--- TASK ---
Gather the lines below that include the string "idle", copying each in full.

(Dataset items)
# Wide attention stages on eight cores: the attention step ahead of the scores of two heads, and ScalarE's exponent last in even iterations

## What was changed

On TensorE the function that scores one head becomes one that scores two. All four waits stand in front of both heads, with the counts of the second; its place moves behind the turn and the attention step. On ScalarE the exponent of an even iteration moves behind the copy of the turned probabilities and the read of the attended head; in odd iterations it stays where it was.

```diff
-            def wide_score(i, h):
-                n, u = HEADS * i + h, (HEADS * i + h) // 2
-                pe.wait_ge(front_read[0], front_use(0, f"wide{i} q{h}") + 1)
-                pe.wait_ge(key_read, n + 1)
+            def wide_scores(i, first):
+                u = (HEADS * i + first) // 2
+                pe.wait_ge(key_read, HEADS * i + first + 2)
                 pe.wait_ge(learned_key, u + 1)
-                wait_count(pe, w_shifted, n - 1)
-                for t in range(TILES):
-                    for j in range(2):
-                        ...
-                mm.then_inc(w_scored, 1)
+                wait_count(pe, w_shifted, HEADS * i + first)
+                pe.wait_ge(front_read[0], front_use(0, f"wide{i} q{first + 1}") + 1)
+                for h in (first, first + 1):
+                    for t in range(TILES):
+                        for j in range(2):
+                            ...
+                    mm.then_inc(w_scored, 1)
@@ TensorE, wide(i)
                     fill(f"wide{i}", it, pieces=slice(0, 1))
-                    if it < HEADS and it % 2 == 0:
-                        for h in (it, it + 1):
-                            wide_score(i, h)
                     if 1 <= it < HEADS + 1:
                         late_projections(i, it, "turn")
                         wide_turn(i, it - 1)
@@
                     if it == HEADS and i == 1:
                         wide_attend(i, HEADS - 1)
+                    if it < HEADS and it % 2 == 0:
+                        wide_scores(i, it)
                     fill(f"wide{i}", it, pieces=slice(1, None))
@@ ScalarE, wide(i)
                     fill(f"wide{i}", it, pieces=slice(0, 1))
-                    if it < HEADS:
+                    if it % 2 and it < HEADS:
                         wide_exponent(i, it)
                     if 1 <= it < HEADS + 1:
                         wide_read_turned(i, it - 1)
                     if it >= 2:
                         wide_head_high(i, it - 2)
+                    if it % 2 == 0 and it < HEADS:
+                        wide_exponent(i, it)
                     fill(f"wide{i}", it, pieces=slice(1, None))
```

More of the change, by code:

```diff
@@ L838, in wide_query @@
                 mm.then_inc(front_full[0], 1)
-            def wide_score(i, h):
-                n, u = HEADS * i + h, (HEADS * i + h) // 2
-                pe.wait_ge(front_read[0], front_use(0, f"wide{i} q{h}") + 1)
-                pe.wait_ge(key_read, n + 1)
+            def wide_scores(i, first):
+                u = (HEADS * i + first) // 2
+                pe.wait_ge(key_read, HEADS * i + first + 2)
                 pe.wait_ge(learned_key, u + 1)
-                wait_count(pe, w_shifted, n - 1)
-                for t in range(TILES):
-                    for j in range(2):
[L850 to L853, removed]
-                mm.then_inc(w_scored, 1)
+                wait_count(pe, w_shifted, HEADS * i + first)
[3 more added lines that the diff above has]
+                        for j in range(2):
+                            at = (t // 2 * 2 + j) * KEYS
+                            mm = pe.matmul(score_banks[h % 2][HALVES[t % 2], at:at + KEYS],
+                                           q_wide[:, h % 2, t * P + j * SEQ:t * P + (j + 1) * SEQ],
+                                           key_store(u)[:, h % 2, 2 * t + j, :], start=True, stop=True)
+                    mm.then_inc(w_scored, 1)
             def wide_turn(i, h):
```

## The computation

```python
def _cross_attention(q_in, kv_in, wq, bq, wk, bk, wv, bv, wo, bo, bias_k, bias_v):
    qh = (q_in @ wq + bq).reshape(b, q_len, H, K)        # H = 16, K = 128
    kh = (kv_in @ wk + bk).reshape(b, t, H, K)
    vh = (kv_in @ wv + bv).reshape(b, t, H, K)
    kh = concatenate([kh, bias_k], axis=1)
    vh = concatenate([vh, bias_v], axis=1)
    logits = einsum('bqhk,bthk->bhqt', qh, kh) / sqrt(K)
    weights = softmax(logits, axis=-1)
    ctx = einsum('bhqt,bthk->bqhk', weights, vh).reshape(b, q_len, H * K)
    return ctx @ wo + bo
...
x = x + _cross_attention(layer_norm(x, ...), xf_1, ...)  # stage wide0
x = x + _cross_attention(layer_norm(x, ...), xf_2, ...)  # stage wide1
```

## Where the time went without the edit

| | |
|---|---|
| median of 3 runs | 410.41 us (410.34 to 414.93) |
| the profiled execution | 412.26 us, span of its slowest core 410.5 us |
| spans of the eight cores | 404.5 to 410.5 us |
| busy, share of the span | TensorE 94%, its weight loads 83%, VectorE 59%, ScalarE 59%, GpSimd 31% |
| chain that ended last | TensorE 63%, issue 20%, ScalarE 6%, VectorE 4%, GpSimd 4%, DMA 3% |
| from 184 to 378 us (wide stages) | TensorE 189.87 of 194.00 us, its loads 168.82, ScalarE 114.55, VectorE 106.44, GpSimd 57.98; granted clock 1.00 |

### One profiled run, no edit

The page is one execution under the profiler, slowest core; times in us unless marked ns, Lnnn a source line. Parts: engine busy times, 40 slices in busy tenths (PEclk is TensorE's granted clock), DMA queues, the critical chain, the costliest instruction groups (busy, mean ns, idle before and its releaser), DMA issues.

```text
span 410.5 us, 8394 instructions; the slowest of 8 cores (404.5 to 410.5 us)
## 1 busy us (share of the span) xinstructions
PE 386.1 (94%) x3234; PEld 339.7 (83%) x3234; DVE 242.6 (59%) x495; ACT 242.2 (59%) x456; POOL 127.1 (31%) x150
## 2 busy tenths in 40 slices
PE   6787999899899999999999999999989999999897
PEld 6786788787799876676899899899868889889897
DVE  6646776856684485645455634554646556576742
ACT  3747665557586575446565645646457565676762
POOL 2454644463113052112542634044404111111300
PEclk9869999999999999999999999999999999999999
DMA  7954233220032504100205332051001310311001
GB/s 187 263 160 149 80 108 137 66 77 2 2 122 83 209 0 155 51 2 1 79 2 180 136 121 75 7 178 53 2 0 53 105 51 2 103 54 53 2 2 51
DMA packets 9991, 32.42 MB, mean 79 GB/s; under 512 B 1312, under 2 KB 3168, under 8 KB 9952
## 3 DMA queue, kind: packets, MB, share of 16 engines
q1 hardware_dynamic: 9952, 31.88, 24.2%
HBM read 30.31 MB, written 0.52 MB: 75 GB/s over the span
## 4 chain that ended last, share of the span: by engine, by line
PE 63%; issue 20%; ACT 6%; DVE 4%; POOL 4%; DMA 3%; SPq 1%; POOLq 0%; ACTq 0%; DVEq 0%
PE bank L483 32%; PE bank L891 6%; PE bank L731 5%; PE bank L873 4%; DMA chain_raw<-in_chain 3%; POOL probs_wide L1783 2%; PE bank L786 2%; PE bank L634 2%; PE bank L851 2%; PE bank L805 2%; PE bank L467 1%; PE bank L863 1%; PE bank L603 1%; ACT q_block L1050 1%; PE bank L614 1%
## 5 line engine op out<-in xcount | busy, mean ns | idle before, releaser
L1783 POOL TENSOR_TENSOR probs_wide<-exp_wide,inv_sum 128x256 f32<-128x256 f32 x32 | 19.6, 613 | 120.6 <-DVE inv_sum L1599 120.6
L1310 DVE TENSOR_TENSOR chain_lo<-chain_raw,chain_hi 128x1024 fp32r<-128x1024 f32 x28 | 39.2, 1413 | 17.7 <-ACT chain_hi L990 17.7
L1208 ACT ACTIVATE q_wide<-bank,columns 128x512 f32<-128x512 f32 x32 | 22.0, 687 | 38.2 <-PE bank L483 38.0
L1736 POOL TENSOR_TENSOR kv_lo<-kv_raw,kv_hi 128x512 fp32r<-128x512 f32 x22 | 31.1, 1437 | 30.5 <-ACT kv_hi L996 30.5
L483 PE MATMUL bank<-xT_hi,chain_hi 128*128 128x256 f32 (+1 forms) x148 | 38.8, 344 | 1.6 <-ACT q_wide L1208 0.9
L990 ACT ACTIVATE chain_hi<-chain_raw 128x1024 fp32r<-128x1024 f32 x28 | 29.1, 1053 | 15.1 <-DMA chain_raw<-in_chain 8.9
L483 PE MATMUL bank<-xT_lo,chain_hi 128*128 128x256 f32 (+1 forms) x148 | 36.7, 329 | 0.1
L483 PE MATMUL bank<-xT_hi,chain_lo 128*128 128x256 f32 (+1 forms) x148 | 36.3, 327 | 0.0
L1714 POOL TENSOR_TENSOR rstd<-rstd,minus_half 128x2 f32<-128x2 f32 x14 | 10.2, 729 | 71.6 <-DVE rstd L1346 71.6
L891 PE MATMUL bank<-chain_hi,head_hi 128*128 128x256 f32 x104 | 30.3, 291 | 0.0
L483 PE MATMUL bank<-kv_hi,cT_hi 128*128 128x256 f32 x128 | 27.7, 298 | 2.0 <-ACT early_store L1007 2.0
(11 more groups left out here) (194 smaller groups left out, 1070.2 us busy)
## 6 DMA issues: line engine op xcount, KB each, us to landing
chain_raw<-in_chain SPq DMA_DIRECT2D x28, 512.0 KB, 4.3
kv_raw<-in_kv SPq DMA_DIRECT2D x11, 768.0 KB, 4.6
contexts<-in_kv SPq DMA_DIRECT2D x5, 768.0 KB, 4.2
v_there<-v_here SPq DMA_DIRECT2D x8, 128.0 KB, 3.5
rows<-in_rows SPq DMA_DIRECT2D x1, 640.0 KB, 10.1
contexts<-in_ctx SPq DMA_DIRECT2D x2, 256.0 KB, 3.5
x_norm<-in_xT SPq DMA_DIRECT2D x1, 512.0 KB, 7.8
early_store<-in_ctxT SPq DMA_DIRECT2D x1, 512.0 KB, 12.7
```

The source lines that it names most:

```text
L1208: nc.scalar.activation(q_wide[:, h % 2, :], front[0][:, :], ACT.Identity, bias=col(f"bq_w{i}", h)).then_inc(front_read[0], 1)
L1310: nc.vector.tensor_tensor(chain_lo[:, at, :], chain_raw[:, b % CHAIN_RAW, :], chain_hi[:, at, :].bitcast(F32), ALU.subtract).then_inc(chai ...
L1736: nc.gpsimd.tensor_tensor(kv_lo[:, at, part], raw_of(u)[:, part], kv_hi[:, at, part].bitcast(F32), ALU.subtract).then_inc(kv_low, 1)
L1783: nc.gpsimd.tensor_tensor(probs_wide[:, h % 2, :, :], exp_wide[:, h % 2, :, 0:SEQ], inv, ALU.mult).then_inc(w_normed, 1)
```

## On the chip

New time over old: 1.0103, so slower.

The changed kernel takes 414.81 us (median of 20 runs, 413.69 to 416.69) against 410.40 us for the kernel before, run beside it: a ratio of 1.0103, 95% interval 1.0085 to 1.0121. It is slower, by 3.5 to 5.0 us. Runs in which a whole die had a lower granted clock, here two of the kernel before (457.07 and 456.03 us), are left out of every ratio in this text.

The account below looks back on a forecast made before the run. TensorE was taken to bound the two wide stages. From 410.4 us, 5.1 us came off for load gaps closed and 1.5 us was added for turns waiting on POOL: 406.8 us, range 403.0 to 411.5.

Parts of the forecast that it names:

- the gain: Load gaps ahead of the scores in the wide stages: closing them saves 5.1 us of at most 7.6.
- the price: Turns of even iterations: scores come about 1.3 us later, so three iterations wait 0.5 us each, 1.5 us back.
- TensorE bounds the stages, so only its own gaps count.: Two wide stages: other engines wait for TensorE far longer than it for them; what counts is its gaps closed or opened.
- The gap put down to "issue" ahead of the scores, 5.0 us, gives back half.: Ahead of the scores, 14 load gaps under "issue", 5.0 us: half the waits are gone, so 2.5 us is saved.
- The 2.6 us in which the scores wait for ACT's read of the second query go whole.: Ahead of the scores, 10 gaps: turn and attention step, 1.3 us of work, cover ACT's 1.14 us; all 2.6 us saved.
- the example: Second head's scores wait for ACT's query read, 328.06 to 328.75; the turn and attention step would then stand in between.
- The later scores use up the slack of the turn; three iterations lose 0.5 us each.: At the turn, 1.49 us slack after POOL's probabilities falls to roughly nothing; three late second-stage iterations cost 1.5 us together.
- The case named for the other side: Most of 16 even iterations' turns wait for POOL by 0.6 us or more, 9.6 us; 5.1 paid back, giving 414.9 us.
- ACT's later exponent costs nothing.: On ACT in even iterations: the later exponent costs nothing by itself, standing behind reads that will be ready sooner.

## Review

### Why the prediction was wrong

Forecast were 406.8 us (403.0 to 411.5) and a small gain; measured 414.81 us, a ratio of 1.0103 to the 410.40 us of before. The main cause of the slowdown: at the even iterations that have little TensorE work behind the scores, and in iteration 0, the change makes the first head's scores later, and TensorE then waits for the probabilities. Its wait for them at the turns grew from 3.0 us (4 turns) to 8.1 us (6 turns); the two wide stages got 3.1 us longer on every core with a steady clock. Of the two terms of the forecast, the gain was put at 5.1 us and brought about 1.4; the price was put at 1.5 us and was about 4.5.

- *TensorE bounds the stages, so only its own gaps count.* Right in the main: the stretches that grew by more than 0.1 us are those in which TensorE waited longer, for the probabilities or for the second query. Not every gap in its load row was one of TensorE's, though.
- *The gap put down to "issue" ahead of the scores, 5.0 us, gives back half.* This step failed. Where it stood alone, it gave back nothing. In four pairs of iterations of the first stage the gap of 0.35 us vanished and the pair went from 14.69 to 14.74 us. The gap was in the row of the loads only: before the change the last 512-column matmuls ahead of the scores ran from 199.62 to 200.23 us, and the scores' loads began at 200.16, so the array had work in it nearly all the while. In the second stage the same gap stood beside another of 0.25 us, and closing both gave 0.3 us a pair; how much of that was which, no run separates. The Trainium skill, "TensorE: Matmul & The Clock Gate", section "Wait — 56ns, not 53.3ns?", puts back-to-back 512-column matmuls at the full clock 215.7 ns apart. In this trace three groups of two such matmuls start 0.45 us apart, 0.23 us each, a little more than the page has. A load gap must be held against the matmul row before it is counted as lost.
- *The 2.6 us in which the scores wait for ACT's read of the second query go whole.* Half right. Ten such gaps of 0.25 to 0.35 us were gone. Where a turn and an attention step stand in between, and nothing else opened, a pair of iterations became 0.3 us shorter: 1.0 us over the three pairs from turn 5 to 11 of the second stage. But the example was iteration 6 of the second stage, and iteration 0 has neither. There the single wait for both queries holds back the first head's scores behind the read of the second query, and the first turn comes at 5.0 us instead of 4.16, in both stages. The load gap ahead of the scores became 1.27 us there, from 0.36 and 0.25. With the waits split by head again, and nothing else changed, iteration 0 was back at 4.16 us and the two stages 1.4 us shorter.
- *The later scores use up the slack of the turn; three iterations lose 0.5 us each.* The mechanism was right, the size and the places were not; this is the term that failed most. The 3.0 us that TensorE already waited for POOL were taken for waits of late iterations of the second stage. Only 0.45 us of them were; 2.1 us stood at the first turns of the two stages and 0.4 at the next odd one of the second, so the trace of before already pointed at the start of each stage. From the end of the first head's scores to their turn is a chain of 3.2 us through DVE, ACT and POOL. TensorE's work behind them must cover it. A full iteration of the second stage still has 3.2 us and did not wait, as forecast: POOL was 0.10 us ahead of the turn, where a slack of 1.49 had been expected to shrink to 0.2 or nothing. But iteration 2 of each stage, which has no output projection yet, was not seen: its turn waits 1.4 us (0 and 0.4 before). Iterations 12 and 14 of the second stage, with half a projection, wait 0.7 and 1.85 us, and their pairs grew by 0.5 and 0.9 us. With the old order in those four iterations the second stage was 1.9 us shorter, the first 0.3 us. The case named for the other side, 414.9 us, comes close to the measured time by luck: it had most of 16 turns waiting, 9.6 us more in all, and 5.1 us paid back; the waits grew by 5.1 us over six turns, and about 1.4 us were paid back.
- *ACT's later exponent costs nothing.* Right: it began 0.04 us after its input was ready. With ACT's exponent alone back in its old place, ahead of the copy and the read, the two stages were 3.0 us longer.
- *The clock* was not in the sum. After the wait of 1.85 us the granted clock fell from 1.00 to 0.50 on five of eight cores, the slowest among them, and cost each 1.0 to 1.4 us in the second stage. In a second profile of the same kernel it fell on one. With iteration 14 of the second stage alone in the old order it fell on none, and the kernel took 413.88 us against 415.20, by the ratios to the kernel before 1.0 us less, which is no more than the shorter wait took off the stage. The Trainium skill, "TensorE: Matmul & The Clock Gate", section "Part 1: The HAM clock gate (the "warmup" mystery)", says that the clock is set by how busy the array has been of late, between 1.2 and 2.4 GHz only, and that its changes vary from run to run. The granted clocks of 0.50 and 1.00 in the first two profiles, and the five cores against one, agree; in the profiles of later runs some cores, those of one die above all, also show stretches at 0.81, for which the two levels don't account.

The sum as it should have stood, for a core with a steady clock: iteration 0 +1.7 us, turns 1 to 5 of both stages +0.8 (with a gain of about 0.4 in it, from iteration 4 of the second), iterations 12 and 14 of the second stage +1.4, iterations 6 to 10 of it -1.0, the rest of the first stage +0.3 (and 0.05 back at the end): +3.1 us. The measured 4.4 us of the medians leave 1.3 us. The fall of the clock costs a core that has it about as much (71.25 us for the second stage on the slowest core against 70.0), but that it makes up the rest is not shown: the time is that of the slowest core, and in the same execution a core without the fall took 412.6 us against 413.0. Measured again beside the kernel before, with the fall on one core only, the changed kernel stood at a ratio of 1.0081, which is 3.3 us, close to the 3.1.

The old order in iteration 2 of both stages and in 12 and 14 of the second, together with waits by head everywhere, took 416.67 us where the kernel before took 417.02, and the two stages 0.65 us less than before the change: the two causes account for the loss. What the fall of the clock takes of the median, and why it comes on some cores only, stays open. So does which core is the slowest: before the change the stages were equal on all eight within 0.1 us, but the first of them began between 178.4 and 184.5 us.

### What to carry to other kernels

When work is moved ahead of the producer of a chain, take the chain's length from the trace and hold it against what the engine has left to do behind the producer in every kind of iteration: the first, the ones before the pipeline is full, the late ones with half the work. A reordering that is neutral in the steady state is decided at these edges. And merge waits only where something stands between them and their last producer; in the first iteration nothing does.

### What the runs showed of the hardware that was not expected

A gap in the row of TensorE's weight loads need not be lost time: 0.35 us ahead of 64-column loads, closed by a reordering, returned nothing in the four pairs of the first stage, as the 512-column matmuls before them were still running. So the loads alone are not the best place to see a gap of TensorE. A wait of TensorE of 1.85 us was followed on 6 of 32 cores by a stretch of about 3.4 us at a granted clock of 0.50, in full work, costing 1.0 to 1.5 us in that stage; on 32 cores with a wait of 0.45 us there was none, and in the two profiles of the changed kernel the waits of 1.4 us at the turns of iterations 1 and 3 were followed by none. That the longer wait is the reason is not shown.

--- ANSWER TO THIS PROBLEM ---
The page is one execution under the profiler, slowest core; times in us unless marked ns, Lnnn a source line. Parts: engine busy times, 40 slices in busy tenths (PEclk is TensorE's granted clock), DMA queues, the critical chain, the costliest instruction groups (busy, mean ns, idle before and its releaser), DMA issues.
## 5 line engine op out<-in xcount | busy, mean ns | idle before, releaser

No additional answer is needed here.